Посередине одного их его рассказов Гала вдруг ощущает сильный эмоциональный всплеск, причину которого она не сразу может понять. Ее дыхание учащается, и ей приходится изо всех сил сдерживаться, чтобы не заплакать. «Не может быть, чтобы я так расчувствовалась из-за парня, заплатившего за созерцание меня в купальнике?»
Дотторе замечает произошедшую в ней перемену, но тактично ничего не говорит. Наливает коктейль, поднимает, взглянув на нее, молчаливый тост и позволяет ей вернуться к своим мыслям.
Ее трогает живой блеск в его глазах, когда он смотрит на нее. Гала представляет себе, как в них возвращается печаль, когда старик отворачивается к волнам. Эта мысль успокаивает ее, пробуждает томное желание отдаться игре. Ей весело, и когда она на секунду закрывает глаза, наслаждаясь теплом и покачиванием на волнах, со стороны она кажется совершенно счастливой.

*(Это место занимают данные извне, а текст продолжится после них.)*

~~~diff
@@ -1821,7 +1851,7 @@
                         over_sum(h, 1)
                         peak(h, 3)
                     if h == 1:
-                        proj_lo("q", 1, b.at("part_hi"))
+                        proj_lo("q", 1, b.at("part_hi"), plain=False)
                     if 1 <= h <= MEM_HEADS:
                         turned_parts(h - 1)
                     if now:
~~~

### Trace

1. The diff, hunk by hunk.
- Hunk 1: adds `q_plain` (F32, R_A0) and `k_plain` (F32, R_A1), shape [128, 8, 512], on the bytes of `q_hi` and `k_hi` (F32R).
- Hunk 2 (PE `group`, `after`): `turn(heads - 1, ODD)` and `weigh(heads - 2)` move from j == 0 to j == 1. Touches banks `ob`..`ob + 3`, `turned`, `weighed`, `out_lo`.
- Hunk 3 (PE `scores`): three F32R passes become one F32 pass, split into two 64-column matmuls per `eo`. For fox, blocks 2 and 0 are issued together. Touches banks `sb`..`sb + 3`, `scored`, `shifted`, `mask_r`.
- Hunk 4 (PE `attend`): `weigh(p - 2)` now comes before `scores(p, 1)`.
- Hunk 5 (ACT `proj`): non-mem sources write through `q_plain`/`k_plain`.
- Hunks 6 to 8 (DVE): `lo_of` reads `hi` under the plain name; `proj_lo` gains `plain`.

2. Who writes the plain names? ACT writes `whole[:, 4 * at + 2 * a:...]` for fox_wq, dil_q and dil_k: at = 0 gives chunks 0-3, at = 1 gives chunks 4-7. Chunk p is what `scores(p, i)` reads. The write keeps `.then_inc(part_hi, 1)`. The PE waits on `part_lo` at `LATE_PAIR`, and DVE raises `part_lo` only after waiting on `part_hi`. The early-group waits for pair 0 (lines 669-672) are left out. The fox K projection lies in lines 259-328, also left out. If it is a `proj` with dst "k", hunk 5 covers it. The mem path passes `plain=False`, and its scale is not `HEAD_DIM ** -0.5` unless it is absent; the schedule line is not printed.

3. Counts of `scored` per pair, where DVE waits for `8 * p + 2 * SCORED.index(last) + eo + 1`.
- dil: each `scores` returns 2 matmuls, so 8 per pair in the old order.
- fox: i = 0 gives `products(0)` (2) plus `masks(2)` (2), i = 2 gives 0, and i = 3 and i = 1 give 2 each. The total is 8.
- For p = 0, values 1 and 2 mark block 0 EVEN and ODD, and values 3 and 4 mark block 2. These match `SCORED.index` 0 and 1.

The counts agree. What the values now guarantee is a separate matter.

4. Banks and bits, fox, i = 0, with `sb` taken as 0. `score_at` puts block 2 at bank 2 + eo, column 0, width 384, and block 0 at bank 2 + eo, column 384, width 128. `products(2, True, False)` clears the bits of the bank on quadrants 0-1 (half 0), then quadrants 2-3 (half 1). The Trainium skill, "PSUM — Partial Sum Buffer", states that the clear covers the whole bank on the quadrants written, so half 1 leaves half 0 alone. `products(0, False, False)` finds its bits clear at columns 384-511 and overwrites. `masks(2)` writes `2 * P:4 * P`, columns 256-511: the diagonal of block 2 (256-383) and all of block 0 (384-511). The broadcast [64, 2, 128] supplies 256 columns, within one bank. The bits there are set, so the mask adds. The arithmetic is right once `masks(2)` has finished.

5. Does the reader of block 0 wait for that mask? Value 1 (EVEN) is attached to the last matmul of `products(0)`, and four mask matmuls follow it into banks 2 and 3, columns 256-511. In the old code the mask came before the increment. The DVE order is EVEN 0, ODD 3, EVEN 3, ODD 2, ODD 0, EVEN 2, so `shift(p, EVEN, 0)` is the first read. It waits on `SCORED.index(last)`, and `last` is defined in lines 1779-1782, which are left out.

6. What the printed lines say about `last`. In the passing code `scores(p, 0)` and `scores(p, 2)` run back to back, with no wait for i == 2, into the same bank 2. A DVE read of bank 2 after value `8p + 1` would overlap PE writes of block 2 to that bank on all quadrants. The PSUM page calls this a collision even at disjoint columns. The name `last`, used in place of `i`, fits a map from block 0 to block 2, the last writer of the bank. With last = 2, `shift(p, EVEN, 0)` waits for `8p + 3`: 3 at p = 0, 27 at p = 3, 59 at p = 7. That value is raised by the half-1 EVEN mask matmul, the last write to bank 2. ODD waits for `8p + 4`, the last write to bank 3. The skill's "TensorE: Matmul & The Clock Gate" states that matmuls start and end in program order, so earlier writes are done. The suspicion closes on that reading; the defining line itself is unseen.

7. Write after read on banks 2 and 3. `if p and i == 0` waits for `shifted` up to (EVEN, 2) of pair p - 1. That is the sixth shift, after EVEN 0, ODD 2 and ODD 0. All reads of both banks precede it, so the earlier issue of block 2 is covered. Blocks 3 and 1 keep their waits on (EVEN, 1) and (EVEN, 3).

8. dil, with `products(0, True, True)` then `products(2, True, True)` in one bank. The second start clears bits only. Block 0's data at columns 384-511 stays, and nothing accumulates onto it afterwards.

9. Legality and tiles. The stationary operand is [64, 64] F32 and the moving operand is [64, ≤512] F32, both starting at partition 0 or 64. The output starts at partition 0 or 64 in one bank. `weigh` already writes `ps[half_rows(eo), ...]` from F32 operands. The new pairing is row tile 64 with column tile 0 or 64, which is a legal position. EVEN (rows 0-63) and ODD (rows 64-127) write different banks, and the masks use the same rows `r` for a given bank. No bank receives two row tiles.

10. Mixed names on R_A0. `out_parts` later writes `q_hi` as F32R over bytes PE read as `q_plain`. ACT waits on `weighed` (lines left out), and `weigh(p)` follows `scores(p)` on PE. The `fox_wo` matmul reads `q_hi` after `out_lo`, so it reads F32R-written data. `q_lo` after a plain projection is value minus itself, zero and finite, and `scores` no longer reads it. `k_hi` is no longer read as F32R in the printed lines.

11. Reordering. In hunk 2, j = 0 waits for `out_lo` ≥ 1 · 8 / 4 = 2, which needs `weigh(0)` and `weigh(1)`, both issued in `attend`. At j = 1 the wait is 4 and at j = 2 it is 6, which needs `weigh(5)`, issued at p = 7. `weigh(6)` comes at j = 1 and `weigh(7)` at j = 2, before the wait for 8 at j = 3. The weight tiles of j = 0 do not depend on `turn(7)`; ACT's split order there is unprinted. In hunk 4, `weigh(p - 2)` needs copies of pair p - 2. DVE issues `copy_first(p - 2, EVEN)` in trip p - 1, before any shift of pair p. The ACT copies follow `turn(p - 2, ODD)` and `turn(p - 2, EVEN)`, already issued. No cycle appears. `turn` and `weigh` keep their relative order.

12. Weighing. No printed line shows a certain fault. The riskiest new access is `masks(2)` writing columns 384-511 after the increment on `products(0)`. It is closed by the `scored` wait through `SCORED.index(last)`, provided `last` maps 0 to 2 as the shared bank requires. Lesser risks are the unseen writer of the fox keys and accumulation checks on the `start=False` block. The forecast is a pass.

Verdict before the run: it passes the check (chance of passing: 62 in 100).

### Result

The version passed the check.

Она чувствует себя свободно, естественное тяготение старости к молодости не стесняет ее, хотя она не понимает причины этого. Она лишь знает: чтобы понравиться этому мужчине, ей не нужно отбарабанить стихотворение или интеллектуально превзойти его. Она завоевала его просто: оставаясь такой, какая она есть. Благодарная ему за это, она переворачивается на другой бок, чтобы наградить его еще лучшим видом.
Дотторе целый день не снимает костюм, не тронет ее и пальцем, если она того сама не захочет, но по причине деловой природы встречи их отношения носят недвусмысленный характер. Гала чувствует неравенство, словно между хозяином и рабом, хотя не могла бы сказать, кто из них кто. Кроме того, она чувствует не одиночество в ситуации, от которой она еще недавно бежала бы в ужасе, а, наоборот, единение с партнером. Гала пытается вспомнить, были ли у нее когда-нибудь такие открытые отношения с мужчиной. Хотя ситуация для нее новая, возникает впечатление, что она знает и предвидит все ходы. Ее роль столь же очевидна, как и его. Эта определенность создает у нее ощущение вдоха после долгого пребывания под водой. «Он меня использует, но я ему нужна», — говорит она себе; и эта простая мысль дает ей силы поменяться ролями.